A single number is needed: how many lines of the data hold the word "interleave".
START Provided records
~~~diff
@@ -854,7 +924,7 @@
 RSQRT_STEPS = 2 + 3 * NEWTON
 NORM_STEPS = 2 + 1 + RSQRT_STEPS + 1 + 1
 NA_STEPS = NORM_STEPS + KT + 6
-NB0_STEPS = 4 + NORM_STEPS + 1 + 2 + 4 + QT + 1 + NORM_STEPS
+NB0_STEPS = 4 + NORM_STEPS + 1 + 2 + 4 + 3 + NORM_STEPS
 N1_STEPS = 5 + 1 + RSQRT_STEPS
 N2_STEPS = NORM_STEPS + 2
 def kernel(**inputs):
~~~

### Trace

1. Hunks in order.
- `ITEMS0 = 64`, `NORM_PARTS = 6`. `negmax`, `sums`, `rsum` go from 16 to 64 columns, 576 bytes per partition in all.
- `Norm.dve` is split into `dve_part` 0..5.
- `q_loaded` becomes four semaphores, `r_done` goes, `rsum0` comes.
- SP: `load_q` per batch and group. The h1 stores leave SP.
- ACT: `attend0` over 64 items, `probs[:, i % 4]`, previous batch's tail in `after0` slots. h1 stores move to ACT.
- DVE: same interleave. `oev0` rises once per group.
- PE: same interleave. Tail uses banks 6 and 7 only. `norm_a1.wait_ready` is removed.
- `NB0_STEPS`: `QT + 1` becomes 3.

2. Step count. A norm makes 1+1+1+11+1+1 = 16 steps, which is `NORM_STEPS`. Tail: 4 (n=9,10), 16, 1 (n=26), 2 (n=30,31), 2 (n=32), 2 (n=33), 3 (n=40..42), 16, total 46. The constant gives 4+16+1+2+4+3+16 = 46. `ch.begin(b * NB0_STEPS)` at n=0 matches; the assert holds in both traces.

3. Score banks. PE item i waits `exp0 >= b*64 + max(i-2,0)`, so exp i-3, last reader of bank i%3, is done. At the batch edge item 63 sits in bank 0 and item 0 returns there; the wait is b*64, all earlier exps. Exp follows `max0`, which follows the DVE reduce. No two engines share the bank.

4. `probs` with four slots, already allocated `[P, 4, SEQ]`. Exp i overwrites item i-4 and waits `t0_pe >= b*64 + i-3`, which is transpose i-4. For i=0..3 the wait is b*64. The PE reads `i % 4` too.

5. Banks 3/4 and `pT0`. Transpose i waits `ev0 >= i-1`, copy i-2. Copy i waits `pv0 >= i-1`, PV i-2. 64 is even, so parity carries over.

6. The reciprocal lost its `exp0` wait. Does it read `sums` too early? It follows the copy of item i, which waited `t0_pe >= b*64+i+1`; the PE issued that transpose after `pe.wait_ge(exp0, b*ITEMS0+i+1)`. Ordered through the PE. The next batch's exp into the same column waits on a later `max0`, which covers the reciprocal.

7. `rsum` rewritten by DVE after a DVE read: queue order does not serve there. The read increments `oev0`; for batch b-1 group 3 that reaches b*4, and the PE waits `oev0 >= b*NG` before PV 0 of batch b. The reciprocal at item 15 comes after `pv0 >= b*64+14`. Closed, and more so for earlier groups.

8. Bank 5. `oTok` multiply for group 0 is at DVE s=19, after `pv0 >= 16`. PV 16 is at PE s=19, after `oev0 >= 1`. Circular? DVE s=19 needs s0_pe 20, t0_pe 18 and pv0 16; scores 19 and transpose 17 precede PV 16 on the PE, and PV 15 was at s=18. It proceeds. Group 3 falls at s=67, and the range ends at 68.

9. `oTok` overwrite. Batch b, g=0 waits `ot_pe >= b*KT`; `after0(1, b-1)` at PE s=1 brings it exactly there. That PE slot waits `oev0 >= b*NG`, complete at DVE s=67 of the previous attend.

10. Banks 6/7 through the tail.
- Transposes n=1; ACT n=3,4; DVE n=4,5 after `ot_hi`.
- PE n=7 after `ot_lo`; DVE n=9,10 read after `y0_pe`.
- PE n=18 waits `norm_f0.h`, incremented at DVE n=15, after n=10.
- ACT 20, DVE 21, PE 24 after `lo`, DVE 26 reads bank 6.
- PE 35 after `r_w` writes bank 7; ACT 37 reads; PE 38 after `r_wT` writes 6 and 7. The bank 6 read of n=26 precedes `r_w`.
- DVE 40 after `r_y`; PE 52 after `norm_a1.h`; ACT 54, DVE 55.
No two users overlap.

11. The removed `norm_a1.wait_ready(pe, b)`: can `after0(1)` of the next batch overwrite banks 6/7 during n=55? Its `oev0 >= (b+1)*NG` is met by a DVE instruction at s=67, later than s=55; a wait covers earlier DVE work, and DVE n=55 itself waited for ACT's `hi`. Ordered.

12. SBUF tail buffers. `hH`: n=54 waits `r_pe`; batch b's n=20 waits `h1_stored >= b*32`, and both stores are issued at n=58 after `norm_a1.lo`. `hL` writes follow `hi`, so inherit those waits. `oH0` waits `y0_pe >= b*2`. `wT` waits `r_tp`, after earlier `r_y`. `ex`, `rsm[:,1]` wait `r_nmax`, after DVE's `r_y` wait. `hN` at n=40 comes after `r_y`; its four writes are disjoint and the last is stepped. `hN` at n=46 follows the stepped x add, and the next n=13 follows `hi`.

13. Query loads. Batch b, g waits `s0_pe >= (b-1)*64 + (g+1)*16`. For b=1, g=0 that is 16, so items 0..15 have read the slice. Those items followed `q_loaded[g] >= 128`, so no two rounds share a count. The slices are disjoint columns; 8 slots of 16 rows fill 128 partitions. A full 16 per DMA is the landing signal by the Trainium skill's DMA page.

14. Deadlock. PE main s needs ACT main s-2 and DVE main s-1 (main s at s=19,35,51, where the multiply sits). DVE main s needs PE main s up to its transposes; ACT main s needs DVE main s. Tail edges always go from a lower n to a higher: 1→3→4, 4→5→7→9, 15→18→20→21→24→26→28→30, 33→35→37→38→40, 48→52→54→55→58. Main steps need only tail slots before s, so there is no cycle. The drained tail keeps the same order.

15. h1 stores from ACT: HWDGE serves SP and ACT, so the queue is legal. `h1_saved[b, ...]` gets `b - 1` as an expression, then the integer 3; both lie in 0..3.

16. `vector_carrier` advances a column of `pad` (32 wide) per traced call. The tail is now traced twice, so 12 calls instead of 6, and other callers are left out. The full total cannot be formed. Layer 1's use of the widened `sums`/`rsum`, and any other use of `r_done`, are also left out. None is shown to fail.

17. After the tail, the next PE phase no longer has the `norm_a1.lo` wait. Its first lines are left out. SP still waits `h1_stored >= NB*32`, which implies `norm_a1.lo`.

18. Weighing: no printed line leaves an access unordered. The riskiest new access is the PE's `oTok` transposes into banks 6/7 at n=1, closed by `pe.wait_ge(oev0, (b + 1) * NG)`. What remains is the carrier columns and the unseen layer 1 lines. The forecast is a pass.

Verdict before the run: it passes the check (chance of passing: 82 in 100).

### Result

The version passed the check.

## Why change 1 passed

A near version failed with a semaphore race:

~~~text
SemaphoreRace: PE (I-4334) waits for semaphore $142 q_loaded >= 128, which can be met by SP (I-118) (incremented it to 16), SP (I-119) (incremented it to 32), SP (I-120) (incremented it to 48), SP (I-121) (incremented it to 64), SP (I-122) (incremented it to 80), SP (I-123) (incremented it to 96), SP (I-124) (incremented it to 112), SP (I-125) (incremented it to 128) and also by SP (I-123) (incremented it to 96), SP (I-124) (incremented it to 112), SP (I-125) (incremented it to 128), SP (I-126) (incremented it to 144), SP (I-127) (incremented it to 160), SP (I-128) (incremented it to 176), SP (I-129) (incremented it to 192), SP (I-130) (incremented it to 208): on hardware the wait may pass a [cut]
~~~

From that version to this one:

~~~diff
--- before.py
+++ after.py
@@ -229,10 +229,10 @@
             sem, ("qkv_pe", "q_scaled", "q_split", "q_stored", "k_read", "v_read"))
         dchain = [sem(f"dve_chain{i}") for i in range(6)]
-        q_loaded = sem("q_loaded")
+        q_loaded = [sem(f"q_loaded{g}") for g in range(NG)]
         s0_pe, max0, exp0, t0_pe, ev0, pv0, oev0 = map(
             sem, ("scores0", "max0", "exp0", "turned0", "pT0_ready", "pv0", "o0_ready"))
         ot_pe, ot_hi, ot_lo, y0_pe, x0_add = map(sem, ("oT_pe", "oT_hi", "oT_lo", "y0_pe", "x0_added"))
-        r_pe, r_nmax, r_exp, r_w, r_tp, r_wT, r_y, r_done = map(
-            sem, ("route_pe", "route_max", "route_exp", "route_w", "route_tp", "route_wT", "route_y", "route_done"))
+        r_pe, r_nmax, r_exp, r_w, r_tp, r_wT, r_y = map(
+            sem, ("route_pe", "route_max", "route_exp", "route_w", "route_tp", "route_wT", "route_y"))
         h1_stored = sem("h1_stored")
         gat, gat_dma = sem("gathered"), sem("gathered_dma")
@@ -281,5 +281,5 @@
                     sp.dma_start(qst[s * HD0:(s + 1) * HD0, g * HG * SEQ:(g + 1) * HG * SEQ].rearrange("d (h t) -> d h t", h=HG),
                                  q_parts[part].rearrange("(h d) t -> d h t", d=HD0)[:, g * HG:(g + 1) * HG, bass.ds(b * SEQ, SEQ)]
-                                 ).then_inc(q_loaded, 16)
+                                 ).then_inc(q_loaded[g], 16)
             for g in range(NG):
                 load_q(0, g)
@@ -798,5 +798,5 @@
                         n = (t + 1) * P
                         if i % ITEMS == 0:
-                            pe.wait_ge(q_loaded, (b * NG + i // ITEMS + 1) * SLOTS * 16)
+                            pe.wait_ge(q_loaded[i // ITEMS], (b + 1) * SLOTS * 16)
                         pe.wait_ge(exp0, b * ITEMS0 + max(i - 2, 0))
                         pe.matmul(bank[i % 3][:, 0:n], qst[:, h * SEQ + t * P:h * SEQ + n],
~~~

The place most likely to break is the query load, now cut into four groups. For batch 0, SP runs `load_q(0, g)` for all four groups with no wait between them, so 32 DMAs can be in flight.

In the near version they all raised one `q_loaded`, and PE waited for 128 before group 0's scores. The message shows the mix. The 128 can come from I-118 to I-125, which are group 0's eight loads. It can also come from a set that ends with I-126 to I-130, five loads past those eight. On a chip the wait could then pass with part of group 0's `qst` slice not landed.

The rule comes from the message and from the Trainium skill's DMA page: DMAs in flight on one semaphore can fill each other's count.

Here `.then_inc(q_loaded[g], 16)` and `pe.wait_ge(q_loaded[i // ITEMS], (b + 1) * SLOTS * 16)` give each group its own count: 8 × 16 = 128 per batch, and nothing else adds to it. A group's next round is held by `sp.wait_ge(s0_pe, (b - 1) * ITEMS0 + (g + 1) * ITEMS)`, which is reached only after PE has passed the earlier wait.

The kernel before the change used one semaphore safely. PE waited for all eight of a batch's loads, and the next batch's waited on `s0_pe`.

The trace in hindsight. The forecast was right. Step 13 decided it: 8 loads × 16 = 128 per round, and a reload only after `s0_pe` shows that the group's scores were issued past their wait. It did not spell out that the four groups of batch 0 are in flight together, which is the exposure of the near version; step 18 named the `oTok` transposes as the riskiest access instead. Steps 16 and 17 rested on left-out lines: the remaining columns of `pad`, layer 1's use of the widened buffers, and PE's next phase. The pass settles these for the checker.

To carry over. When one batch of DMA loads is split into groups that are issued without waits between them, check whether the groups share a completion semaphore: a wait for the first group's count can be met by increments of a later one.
END Provided records
▸ Written answer:
2